Most theoretical and practical problem instances of satisfiability problems originate, not surprisingly, from a higher level description, such as planning domain definition language or PDDL specification for planning, timed automata or logic description for model checking, task dependency graph for scheduling, circuit description for VLSI, algebraic structure for group theory, and processor specification for hardware. Typically, this description contains more structure of the original problem than is visible in the flat CNF representation in DIMACS format (Johnson and Trick, 1996) to which it is converted before being fed into a SAT solver. This structure can potentially be used to gain efficiency in the solution process. While there has been work on extracting structure after conversion into a CNF formula by exploiting variable dependency (Giunchiglia et al., 2002, Ostrowski et al., 2002), constraint redundancy (Ostrowski et al., 2002), symmetry (Aloul et al., 2002), binary clauses (Brafman, 2001), and partitioning (Amir and McIlraith, 2000), using the original higher level description itself to generate structural information is likely to be more effective. The latter approach, despite its intuitive appeal, remains largely unexplored, except for suggested use in bounded model checking (Shtrichman, 2000) and the separate consideration of cause variables and effect variables in planning (Kautz and Selman, 1996).

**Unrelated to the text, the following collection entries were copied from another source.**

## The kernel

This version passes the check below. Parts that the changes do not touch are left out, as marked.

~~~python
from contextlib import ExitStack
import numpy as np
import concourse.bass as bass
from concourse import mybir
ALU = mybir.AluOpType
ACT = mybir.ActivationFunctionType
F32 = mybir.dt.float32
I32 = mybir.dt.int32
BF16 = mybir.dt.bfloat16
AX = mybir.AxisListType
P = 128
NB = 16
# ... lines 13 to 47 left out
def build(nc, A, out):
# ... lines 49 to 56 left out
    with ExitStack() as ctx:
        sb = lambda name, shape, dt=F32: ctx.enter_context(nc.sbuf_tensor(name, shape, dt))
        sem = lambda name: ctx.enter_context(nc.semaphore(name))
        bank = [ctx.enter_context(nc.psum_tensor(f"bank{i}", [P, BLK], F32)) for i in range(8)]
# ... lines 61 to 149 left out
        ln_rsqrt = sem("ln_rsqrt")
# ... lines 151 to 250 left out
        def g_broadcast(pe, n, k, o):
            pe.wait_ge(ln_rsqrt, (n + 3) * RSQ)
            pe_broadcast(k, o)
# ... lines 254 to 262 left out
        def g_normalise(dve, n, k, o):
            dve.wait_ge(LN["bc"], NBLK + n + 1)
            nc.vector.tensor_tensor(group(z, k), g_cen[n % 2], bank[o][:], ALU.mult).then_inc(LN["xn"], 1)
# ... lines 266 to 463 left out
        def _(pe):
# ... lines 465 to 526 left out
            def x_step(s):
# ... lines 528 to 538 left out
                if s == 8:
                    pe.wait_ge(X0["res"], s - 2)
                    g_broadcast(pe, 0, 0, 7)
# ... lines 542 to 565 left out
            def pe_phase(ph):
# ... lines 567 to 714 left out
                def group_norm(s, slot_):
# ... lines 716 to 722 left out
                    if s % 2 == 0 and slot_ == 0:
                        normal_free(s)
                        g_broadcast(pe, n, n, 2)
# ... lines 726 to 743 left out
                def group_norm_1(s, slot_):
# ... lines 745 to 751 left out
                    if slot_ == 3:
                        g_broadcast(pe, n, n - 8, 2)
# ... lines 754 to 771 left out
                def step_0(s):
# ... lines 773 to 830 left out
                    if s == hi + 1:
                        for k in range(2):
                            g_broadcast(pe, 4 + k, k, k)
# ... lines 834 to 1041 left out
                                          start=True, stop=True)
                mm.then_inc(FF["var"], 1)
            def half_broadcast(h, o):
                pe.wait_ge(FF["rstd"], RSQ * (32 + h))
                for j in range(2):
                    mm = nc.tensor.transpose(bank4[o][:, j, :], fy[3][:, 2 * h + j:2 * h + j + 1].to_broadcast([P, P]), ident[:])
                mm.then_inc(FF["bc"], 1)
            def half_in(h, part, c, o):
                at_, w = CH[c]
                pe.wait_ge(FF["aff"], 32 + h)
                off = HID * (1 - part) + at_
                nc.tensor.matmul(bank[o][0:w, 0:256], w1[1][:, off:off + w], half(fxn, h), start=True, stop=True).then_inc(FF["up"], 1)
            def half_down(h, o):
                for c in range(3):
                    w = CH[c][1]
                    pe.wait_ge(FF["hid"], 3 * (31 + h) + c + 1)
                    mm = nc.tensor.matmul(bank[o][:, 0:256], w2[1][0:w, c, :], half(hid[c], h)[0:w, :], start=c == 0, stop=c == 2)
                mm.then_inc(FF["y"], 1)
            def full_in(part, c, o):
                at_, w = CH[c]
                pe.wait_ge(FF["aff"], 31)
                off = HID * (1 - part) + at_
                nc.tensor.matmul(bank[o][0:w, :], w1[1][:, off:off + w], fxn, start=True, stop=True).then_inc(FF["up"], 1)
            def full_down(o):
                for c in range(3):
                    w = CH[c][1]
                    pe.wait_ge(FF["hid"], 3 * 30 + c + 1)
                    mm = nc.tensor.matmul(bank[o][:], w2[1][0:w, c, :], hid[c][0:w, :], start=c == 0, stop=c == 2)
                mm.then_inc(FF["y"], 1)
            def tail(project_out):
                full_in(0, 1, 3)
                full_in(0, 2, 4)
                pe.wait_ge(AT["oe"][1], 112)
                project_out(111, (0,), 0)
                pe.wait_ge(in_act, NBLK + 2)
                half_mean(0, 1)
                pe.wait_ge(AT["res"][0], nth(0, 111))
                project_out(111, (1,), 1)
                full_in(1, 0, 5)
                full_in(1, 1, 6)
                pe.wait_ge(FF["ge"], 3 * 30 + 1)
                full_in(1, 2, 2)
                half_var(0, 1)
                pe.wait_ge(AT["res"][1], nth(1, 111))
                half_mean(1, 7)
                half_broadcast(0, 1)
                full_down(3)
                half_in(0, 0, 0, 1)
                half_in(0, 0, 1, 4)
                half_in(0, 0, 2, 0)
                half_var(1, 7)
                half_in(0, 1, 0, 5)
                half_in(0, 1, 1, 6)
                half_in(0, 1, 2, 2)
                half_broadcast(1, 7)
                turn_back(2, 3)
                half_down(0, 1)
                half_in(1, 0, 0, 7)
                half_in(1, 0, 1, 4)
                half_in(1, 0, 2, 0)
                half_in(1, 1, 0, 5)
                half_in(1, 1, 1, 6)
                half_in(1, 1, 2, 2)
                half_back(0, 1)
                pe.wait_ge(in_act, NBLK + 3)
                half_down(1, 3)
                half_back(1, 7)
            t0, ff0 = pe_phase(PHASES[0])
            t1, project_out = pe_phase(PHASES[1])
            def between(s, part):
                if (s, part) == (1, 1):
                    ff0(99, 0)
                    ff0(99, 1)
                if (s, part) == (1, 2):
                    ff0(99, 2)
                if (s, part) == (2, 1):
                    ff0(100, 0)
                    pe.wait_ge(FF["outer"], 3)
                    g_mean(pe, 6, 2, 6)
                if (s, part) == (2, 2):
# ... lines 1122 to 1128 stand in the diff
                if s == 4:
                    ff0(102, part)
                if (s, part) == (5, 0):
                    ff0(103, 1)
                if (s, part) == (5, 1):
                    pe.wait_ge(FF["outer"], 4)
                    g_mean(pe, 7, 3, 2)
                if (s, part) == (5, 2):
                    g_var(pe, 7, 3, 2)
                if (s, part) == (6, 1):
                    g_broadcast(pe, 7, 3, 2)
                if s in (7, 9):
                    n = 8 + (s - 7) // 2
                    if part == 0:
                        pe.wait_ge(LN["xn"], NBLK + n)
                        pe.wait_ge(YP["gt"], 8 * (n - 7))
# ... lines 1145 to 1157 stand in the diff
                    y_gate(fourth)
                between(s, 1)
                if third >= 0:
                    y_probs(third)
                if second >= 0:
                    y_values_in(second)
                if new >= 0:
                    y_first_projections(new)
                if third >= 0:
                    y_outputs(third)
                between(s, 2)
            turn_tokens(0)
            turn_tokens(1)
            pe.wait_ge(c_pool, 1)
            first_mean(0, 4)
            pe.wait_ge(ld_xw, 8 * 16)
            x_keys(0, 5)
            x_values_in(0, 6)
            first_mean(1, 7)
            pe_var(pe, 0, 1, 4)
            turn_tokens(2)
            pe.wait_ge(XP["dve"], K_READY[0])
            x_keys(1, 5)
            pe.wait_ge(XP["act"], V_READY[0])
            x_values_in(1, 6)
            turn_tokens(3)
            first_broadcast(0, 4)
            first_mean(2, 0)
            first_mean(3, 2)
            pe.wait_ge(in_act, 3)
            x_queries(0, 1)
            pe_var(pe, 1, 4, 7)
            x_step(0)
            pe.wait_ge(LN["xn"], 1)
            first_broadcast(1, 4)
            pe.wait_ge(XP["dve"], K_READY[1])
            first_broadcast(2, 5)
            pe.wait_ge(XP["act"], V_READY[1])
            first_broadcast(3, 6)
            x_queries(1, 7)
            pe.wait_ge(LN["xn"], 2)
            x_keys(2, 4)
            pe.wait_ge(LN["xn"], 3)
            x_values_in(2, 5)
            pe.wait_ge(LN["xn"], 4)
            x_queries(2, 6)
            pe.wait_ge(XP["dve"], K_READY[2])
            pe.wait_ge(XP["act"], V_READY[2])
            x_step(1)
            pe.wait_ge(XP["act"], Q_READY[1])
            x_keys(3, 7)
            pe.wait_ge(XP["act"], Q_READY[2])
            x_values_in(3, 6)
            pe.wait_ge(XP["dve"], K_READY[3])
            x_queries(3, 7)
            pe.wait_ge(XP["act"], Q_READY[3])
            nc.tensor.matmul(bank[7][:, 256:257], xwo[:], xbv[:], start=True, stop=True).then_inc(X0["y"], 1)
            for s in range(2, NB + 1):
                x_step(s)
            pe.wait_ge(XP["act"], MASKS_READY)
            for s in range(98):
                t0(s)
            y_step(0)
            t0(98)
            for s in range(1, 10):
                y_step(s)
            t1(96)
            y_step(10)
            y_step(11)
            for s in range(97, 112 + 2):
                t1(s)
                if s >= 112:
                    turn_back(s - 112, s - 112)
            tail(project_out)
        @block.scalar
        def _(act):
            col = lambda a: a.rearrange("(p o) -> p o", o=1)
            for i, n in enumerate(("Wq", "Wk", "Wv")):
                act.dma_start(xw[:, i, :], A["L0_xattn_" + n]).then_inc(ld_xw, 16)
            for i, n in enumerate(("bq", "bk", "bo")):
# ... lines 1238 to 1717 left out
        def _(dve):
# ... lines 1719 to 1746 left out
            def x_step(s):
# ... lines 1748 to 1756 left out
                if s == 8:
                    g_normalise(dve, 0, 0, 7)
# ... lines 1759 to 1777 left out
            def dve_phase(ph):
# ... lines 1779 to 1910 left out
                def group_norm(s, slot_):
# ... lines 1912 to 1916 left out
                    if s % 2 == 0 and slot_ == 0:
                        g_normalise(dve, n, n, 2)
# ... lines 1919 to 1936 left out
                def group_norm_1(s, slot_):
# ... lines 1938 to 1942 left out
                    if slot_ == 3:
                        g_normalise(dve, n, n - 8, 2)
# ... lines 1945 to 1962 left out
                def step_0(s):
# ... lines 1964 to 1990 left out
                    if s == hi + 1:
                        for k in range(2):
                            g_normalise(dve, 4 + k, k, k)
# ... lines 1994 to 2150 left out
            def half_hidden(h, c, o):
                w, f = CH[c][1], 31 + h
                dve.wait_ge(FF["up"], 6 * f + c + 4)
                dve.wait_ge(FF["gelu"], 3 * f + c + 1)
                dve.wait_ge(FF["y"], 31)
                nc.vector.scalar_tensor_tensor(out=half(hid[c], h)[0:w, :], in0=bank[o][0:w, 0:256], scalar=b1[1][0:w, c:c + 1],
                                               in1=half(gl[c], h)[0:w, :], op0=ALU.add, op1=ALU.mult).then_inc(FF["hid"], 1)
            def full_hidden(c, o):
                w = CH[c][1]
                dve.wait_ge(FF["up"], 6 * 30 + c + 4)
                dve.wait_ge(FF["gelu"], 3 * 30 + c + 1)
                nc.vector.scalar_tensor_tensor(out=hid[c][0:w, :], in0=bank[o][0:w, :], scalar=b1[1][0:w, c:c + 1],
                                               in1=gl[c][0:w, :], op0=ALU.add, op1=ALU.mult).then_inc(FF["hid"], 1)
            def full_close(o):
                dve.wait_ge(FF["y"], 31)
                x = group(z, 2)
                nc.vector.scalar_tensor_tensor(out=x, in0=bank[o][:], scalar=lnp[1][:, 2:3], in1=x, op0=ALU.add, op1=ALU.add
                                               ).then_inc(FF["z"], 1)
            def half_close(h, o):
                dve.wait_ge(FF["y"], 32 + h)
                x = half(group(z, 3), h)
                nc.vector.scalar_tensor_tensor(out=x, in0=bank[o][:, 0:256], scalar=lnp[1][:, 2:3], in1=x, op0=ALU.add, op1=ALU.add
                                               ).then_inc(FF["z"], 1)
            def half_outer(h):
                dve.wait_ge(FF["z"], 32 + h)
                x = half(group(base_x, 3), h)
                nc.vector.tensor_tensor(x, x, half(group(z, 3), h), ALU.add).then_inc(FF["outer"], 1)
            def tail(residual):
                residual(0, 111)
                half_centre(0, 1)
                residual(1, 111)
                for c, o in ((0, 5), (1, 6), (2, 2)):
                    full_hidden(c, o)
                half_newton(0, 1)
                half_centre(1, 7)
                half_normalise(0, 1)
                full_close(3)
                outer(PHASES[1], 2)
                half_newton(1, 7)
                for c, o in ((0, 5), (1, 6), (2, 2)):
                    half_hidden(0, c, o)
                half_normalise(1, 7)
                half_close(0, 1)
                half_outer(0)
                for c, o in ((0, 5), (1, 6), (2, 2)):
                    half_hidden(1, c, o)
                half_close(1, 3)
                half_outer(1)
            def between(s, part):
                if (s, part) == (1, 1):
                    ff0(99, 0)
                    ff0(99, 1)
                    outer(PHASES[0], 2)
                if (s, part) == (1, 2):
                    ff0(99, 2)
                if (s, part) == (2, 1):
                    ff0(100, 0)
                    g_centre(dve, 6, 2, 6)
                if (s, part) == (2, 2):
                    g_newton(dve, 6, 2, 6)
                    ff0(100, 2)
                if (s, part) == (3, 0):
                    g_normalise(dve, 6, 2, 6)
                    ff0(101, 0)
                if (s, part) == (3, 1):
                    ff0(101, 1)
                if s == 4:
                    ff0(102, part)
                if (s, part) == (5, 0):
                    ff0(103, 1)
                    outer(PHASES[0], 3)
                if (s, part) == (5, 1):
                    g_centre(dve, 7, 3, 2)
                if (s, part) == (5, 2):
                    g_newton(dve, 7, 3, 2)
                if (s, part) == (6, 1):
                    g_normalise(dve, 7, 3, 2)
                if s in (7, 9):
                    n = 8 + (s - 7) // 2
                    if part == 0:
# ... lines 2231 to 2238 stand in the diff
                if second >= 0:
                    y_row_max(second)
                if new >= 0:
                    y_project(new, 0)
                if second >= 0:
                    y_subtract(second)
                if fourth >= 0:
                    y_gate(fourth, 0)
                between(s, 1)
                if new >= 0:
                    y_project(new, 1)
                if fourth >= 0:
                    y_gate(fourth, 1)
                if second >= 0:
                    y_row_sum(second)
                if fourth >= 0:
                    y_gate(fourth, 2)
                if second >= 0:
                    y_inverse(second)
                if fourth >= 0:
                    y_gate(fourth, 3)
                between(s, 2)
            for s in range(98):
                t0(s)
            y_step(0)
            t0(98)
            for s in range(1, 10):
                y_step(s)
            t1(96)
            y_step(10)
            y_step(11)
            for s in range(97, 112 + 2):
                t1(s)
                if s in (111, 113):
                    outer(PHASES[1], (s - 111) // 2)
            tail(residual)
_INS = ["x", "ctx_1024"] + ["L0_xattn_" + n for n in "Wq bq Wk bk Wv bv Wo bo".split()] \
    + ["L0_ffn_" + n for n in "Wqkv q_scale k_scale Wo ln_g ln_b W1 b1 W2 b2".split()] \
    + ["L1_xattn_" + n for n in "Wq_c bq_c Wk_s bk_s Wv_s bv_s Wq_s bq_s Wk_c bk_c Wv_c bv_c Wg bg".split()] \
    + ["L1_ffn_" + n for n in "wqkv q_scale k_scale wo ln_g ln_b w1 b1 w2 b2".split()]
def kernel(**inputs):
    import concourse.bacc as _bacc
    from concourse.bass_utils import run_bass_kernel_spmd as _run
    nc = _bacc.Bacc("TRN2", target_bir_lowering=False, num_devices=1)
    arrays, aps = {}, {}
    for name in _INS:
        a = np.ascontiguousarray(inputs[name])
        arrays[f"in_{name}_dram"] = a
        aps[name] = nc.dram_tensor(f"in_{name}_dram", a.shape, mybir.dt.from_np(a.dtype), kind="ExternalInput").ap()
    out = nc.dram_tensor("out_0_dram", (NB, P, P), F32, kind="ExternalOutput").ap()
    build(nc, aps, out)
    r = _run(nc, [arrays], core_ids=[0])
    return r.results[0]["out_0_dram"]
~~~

In this paper, we further open this line of research by proposing an effective method for exploiting problem structure to guide the branching decision process of clause learning algorithms. Our approach uses the original high level problem description to generate not only a CNF encoding but also a branching sequence that guides the SAT solver toward an efficient solution. This branching sequence serves as auxiliary structural information that was possibly lost in the process of encoding the problem as a CNF formula. It makes clause learning algorithms learn useful clauses instead of wasting time learning those that may not be reused in future at all. We give an exact sequence generation algorithm for pebbling formulas, using the underlying pebbling graph as the high level description. We also give a much simpler but approximate branching sequence generation algorithm for GT_n formulas, utilizing their underlying ordering structure. Our sequence generators work for the 1UIP learning scheme (Zhang et al., 2001), which is one of the best known. They can also be extended to other schemes, including FirstNewCut. Our empirical results are based on our extension of the popular SAT solver zChaff (Moskewicz et al., 2001).

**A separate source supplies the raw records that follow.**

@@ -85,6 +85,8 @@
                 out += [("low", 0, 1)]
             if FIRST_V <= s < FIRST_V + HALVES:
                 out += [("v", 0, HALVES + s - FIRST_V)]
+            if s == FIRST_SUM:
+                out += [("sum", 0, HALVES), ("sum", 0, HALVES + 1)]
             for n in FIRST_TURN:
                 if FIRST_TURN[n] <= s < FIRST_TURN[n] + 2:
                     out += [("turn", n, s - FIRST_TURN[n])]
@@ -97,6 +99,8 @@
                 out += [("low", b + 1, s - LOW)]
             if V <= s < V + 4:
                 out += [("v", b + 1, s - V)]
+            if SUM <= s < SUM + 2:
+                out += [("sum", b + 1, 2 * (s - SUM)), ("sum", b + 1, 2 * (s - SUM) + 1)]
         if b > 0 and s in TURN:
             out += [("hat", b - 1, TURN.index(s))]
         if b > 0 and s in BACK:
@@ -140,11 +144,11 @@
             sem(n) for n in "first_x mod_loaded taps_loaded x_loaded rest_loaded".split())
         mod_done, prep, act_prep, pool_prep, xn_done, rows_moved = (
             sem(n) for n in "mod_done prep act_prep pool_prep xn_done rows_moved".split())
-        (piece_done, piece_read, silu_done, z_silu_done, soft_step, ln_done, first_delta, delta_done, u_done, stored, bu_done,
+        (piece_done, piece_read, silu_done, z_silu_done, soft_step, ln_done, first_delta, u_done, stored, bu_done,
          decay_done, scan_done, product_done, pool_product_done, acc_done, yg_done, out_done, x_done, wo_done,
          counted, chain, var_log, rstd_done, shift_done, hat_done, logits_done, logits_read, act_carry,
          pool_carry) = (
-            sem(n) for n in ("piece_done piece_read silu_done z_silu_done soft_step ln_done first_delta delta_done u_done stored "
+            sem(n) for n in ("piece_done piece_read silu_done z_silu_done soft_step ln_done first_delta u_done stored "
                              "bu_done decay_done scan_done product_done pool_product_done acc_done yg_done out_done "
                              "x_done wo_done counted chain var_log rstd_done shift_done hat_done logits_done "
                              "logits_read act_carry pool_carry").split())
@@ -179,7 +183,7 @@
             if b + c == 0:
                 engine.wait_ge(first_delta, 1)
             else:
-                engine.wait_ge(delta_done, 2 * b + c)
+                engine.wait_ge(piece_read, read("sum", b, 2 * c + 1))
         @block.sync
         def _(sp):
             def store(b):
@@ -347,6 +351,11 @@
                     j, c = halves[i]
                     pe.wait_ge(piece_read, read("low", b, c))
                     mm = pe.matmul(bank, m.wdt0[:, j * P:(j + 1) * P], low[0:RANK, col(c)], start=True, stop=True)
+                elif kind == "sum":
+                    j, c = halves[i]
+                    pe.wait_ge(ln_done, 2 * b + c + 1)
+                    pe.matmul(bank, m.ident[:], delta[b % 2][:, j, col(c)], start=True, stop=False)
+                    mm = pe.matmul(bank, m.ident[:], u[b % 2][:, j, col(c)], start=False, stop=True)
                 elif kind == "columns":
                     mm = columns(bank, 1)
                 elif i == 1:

We show that the use of branching sequences produced by our generator leads to exponential empirical speedups for the class of grid and randomized pebbling formulas. These formulas, more commonly occurring in theoretical proof complexity literature (Ben-Sasson, 2000, Beame et al., 2003a), can be thought of as representing precedence graphs in dependent task systems and scheduling scenarios. They can also be viewed as restricted planning problems. Although admitting a polynomial size solution, both grid and randomized pebbling problems are not so easy to solve deterministically, as is indicated by our experimental results for unmodified zChaff. We also report significant gains obtained for the class of GT_n formulas which, again, have appeared frequently in proof complexity results (Krishnamurthy, 1985, Alekhnovich et al., 2002, Bonet and Galesi, 2001). From a broader perspective, our results for pebbling and GT_n formulas serve as a proof of concept that analysis of problem structure can be used to achieve dramatic improvements even in the current best clause learning based SAT solvers.